This tutorial will show you how to temporarily mount a folder as a virtual drive with a drive letter for only your account in Windows 10 and Windows 11.
When you mount a folder as virtual drive, you will be able to access the folder from the virtual drive. The contents of the folder will still physically be located in the folder. Anything you save into the virtual drive will actually be saved to the folder's location.
Virtual drives from mounted folders are not persistent and only available during the current user session. If you sign out, restart the computer, or shut down the computer, all current virtual drives will be removed (unmounted) by default.
Reference:

subst
You can mount the same folder as multiple virtual drives if wanted.
You can rename a virtual drive to what you want. If you rename the virtual drive, this name will be persistent each time you mount the same folder path using the same drive letter unless cleared.
If you rename or delete a folder while it's mounted as a virtual drive, the drive will show as unknown, and you will get a "Location is not available" error when trying to open the drive. This will clear when the virtual drive is unmounted.
- Option One: See List of All Current Folders Mounted as Drive
- Option Two: Mount Folder as Drive
- Option Three: Manually Unmount Folder as Drive
EXAMPLE: Folder mounted as drive
1 Open Windows Terminal, and select either Windows PowerShell or Command Prompt.

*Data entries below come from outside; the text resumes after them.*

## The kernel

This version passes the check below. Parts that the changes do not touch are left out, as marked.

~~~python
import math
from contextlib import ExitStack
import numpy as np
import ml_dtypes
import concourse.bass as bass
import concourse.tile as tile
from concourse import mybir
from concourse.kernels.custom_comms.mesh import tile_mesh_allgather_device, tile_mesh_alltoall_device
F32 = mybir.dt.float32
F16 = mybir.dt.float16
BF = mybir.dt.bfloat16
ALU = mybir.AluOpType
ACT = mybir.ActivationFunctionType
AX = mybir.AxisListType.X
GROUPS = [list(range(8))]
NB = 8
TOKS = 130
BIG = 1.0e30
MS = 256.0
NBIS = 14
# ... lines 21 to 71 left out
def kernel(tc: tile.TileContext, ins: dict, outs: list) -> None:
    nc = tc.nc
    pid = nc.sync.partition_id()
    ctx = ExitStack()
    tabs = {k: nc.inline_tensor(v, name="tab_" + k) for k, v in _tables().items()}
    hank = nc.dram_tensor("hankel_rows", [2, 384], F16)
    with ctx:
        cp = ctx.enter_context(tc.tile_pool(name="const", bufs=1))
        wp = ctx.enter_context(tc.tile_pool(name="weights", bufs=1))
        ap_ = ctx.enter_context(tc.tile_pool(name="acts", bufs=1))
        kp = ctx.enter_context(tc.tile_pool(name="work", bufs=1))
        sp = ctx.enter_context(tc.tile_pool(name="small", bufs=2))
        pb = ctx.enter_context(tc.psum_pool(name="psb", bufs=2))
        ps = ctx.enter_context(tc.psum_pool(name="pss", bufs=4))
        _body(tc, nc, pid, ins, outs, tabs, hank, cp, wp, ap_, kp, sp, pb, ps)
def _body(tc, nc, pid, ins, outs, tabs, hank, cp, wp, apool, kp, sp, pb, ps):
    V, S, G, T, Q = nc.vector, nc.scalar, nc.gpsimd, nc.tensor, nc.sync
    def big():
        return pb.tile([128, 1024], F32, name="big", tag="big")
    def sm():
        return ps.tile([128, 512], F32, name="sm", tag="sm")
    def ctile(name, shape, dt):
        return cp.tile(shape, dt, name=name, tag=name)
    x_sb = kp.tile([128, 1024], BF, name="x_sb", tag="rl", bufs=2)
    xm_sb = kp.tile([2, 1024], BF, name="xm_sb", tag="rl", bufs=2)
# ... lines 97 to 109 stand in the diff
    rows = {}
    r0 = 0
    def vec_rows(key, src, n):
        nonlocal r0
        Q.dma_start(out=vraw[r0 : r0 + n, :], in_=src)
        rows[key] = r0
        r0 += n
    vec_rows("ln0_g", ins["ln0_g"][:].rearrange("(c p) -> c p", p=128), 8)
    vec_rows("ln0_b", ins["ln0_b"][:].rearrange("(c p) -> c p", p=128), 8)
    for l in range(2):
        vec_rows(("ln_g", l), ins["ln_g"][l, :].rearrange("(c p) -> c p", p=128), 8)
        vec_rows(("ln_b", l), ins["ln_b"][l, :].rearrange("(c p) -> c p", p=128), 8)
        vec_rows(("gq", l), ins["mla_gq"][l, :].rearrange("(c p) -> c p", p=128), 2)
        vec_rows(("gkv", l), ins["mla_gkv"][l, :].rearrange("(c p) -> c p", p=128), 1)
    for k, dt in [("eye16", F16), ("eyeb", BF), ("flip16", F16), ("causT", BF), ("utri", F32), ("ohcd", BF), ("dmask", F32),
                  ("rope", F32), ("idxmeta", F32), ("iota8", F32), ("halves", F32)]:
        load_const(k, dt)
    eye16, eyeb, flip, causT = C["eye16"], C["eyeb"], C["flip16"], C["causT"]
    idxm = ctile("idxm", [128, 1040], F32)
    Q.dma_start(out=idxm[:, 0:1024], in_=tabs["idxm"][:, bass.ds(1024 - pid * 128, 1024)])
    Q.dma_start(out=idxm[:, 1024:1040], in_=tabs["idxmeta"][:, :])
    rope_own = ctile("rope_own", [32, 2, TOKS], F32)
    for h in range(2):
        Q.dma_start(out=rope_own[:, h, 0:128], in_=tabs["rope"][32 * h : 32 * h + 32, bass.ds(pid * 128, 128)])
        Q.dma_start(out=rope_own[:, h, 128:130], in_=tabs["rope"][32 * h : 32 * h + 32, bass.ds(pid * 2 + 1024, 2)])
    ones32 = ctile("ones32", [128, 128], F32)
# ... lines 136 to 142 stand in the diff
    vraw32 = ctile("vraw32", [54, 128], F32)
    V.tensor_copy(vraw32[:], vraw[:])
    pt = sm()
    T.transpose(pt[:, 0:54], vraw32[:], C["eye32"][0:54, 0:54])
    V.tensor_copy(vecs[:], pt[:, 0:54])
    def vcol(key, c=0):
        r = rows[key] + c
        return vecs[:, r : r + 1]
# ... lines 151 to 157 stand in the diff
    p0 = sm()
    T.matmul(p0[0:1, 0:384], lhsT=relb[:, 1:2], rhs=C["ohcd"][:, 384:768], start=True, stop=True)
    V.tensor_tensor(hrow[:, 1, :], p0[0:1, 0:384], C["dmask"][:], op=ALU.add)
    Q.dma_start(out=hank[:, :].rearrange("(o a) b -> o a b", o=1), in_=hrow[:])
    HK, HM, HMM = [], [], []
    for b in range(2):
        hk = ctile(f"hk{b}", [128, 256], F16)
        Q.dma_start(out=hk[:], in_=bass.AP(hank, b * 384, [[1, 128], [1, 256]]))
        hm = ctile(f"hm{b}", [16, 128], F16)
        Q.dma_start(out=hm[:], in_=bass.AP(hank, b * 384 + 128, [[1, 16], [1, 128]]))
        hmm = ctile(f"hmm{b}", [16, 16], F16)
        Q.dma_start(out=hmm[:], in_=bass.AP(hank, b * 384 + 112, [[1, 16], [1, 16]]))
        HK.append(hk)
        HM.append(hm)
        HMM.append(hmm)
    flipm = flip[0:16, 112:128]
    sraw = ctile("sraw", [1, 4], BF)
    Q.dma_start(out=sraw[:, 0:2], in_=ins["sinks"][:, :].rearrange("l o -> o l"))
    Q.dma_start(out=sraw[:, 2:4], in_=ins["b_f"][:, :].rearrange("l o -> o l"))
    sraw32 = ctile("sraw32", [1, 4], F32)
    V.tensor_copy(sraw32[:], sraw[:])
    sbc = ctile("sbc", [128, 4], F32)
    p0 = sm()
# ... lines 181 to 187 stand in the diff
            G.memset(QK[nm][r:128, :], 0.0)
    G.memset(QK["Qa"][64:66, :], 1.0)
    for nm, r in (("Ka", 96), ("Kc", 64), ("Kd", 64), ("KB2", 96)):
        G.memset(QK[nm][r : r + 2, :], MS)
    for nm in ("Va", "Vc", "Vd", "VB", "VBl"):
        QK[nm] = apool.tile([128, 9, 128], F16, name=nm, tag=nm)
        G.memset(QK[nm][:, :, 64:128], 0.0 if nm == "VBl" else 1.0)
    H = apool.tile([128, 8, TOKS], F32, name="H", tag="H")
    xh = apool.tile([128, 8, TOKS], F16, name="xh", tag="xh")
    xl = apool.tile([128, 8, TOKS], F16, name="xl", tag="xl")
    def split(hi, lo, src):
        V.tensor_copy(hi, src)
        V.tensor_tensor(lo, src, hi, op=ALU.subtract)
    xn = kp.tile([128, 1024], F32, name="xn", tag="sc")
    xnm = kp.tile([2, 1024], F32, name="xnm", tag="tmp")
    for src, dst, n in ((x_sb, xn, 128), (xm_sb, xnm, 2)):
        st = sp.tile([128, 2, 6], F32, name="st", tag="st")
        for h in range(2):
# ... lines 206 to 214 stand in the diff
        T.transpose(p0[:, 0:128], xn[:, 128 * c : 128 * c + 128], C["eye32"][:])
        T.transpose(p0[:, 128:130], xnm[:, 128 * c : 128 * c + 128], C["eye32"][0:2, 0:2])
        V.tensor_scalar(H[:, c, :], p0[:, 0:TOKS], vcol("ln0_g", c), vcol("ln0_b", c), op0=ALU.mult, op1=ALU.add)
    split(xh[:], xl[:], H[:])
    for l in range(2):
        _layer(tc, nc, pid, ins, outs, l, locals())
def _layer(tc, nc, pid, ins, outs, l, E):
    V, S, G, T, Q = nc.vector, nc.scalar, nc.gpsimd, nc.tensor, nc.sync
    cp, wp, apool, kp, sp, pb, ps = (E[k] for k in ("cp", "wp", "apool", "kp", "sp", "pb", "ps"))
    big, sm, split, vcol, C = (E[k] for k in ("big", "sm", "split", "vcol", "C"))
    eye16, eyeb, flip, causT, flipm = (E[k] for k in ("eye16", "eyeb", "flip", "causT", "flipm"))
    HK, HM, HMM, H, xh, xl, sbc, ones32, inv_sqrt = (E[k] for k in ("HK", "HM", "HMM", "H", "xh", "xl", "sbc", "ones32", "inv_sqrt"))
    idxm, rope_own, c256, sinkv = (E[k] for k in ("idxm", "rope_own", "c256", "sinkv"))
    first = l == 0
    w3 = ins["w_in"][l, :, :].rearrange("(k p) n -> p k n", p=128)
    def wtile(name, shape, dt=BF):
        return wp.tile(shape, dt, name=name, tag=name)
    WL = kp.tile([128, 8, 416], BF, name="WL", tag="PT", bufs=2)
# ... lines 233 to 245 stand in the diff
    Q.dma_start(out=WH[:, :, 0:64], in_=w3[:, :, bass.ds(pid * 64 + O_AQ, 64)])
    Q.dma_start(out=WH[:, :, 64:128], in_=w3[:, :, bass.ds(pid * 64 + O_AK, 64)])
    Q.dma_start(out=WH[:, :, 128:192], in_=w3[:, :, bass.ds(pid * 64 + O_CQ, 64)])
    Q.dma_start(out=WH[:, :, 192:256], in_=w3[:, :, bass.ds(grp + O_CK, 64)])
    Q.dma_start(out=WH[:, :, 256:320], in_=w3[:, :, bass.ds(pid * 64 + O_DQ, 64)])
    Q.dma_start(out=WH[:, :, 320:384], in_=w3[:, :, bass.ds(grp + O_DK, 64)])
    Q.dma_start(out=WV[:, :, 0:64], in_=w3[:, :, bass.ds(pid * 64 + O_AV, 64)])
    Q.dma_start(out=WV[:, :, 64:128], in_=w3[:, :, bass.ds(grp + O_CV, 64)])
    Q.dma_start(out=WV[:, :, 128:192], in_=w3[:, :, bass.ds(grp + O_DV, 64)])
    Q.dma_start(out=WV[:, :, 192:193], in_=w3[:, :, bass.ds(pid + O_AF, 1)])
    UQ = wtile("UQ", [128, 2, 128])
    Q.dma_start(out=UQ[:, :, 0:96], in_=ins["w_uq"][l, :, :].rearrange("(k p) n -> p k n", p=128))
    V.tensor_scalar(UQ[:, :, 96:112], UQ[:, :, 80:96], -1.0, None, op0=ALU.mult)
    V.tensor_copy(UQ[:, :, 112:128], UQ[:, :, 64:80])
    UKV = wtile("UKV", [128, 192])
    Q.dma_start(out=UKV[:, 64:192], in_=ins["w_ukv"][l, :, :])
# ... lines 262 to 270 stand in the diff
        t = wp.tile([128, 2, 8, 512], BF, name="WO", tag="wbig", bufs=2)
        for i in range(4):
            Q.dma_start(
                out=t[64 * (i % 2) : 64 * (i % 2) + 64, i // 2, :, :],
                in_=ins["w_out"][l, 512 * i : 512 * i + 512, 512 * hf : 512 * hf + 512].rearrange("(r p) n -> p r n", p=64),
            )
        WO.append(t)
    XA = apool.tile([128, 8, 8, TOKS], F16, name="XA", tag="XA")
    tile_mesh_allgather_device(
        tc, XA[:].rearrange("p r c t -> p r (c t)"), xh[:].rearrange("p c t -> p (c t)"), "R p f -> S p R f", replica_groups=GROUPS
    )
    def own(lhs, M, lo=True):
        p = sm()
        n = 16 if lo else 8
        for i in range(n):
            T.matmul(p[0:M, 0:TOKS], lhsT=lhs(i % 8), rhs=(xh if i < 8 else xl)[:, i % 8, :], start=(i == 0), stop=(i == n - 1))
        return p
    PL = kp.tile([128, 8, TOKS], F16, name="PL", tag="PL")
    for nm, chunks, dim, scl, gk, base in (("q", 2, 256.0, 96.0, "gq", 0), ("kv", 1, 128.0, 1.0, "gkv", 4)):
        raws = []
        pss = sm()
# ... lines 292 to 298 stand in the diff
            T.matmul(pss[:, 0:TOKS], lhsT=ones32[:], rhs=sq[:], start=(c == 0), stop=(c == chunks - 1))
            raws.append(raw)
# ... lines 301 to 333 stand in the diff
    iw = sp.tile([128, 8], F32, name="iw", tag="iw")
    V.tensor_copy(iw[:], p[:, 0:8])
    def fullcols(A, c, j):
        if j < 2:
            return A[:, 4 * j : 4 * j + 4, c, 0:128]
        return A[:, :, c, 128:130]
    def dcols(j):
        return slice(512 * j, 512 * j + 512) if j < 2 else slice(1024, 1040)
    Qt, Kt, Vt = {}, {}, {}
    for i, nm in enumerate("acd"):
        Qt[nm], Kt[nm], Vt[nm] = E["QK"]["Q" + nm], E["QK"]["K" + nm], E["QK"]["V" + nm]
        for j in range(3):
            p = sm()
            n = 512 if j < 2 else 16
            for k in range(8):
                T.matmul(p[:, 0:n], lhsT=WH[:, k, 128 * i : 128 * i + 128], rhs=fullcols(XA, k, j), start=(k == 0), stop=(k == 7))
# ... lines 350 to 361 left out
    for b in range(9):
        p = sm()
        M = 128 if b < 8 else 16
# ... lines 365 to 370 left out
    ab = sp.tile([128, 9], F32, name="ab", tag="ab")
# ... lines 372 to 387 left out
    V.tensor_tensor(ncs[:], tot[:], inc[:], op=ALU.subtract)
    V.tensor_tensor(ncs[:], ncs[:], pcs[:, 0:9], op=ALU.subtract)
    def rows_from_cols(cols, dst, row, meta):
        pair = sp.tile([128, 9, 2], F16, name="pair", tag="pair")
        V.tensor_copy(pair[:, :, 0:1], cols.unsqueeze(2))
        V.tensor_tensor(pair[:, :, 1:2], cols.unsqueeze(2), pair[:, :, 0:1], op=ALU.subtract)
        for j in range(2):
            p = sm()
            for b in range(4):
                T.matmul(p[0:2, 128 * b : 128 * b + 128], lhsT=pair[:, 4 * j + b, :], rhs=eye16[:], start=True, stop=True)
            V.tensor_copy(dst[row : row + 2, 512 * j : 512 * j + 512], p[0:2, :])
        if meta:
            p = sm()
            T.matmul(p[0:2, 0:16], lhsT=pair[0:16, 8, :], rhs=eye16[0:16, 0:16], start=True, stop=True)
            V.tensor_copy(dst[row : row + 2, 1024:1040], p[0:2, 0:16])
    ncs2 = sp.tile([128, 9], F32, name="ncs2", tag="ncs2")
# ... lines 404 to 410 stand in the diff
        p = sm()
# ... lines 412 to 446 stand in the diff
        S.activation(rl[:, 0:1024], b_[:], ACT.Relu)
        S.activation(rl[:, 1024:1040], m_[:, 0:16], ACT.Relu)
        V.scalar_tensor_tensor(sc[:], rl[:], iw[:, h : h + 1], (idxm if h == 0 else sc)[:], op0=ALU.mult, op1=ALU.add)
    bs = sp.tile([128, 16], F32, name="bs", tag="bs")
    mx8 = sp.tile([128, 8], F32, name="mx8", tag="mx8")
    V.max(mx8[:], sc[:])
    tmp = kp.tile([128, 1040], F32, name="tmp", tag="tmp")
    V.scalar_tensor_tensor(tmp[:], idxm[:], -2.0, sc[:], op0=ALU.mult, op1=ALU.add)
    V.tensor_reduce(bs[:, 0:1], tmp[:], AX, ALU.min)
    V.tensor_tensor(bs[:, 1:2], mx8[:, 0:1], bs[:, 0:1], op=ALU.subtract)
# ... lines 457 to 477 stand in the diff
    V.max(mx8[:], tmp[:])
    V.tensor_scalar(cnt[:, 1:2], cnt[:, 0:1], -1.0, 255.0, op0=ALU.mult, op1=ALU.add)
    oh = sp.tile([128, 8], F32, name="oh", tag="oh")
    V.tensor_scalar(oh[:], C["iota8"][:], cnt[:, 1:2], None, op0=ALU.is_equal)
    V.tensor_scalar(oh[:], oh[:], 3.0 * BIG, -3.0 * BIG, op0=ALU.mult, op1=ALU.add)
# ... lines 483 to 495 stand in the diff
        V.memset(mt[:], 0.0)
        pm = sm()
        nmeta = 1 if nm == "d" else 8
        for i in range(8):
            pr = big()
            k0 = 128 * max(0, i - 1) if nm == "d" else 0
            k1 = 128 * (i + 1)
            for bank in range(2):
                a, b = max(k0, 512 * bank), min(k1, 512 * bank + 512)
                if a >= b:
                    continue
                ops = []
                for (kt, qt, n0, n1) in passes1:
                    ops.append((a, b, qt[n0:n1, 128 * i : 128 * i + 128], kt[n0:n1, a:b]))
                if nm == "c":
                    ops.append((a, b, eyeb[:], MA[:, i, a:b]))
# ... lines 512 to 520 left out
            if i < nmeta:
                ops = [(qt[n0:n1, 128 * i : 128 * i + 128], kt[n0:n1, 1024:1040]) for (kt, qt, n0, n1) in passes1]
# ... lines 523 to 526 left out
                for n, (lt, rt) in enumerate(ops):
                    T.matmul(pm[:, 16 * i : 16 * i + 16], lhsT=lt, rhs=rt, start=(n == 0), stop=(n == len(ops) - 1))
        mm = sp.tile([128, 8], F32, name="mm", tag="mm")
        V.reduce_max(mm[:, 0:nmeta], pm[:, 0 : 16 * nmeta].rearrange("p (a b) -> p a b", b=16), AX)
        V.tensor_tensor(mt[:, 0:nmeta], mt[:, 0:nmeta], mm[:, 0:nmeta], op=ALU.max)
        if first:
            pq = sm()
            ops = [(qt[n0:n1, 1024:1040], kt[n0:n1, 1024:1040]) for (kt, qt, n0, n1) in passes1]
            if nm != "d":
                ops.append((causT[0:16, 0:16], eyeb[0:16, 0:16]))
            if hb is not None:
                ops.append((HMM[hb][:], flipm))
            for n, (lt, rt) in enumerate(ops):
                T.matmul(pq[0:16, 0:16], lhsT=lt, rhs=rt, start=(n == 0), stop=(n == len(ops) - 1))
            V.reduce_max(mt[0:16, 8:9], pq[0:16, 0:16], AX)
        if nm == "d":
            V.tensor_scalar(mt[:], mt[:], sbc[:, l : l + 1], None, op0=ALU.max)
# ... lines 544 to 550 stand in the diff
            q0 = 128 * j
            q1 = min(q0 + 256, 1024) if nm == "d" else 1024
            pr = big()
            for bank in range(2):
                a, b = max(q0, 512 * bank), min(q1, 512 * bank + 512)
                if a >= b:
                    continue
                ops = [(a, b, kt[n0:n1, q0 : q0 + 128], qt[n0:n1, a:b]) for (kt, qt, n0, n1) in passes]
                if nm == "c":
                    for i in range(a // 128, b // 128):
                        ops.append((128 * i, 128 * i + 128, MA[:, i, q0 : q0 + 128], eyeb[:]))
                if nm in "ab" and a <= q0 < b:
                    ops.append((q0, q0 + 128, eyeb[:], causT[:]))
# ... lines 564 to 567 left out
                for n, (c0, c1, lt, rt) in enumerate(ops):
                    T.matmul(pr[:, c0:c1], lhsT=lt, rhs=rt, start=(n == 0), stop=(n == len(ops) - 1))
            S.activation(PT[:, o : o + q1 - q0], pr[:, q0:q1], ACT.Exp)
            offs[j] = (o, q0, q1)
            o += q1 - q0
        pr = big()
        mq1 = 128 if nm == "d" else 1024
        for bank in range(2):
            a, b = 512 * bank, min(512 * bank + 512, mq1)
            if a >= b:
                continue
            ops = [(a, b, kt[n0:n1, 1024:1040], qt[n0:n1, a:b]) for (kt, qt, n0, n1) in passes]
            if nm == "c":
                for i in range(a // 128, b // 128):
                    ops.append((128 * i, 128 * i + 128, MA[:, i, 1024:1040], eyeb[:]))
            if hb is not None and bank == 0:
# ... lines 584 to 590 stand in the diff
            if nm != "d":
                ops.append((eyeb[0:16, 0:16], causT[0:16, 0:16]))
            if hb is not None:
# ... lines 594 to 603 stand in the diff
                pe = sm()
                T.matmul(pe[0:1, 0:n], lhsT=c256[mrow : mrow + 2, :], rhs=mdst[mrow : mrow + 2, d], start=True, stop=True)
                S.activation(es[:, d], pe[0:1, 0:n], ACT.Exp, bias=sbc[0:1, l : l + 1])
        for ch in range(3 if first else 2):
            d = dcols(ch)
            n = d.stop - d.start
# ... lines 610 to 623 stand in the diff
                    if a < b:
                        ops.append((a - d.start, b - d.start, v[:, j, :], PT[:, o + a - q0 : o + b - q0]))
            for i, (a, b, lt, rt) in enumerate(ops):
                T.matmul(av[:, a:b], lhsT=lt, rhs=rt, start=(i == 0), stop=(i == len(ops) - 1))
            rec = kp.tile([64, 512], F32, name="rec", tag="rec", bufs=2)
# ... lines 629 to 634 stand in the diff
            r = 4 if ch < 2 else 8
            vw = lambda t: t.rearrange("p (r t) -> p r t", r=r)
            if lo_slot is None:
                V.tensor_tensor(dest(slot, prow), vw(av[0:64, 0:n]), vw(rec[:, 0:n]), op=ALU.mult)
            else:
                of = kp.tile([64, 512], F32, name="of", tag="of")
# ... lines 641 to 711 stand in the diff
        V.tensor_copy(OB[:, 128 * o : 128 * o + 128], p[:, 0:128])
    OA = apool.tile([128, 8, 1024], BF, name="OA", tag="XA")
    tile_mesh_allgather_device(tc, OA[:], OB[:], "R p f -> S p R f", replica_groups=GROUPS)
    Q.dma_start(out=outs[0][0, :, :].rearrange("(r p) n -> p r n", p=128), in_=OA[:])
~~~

2 Type the command below into Windows Terminal, and press Enter. (see screenshot below)
subst
3 You will now see a list of all current virtual drives each with their folder location.
1 Open Windows Terminal, and select either Windows PowerShell or Command Prompt.
2 Type the command below into Windows Terminal, and press Enter. (see screenshot below)
subst <virtual drive letter>: "Full path of folder"
Substitute <virtual drive letter> in the command above with a drive letter (ex: "F") you want assigned to the virtual drive.
Substitute Full path of folder in the command above with the actual full path of the folder (ex: "C:\Users\Brink\Desktop\Example Folder") you want mounted as a virtual drive.
For example: subst F: "C:\Users\Brink\Desktop\Example Folder"
3 You can now close Windows Terminal if you like.
1 Open Windows Terminal, and select either Windows PowerShell or Command Prompt.
2 Type the command below into Windows Terminal, and press Enter. (see screenshot below)
subst <virtual drive letter>: /d
Substitute <virtual drive letter> in the command above with the drive letter (ex: "F") of a virtual drive you want to remove.
For example: subst F: /d
3 You can now close Windows Terminal if you like.